Records from a data collection:
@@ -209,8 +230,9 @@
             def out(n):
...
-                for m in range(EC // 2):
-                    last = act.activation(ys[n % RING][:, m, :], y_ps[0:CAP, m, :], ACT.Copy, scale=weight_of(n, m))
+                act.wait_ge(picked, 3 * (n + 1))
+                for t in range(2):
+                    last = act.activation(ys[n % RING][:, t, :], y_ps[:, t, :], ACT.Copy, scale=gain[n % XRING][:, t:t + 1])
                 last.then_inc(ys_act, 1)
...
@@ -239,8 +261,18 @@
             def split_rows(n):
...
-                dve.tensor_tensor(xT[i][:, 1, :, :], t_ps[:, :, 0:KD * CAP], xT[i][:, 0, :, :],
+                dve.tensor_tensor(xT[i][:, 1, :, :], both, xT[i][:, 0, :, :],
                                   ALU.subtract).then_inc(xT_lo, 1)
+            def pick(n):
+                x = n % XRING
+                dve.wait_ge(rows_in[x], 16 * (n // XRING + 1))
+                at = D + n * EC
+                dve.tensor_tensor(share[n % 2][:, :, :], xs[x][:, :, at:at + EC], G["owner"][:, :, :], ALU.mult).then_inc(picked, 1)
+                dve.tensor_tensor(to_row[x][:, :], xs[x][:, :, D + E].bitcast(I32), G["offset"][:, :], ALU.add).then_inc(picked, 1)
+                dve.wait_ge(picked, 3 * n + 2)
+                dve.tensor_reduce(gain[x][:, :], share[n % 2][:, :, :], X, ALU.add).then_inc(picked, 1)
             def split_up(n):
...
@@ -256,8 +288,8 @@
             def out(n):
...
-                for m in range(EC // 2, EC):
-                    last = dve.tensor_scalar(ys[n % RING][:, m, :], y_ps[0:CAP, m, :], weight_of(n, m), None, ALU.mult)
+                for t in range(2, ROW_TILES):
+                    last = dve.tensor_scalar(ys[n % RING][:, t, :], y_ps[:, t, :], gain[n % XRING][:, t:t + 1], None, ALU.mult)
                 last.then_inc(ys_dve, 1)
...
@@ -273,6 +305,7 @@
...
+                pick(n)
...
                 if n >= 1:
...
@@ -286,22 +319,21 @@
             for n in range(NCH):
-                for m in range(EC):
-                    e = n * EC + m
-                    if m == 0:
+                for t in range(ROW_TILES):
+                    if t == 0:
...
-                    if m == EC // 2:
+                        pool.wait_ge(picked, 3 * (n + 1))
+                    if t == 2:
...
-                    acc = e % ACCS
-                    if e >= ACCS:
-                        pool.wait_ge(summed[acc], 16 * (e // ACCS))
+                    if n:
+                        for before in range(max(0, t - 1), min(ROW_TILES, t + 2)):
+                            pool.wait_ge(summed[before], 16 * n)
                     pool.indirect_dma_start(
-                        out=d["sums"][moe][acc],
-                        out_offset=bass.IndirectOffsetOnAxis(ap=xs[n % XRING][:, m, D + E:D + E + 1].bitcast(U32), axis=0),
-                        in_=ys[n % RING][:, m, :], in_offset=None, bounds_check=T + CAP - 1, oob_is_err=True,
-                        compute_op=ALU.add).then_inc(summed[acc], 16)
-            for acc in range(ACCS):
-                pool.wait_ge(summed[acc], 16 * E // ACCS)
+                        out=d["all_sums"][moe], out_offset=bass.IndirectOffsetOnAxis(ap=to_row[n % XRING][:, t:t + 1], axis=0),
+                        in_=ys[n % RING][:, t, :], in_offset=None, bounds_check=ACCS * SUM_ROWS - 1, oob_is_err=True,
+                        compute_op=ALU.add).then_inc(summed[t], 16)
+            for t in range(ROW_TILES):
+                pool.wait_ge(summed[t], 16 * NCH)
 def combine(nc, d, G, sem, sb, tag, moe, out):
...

**Work task:** Nothing but the lines from the first line of the data through the line with "dve.wait_ge(picked, 3 * n + 2)" should be returned, exactly as they appear, both ends included.

**The completed task:**
@@ -209,8 +230,9 @@
             def out(n):
...
-                for m in range(EC // 2):
-                    last = act.activation(ys[n % RING][:, m, :], y_ps[0:CAP, m, :], ACT.Copy, scale=weight_of(n, m))
+                act.wait_ge(picked, 3 * (n + 1))
+                for t in range(2):
+                    last = act.activation(ys[n % RING][:, t, :], y_ps[:, t, :], ACT.Copy, scale=gain[n % XRING][:, t:t + 1])
                 last.then_inc(ys_act, 1)
...
@@ -239,8 +261,18 @@
             def split_rows(n):
...
-                dve.tensor_tensor(xT[i][:, 1, :, :], t_ps[:, :, 0:KD * CAP], xT[i][:, 0, :, :],
+                dve.tensor_tensor(xT[i][:, 1, :, :], both, xT[i][:, 0, :, :],
                                   ALU.subtract).then_inc(xT_lo, 1)
+            def pick(n):
+                x = n % XRING
+                dve.wait_ge(rows_in[x], 16 * (n // XRING + 1))
+                at = D + n * EC
+                dve.tensor_tensor(share[n % 2][:, :, :], xs[x][:, :, at:at + EC], G["owner"][:, :, :], ALU.mult).then_inc(picked, 1)
+                dve.tensor_tensor(to_row[x][:, :], xs[x][:, :, D + E].bitcast(I32), G["offset"][:, :], ALU.add).then_inc(picked, 1)
+                dve.wait_ge(picked, 3 * n + 2)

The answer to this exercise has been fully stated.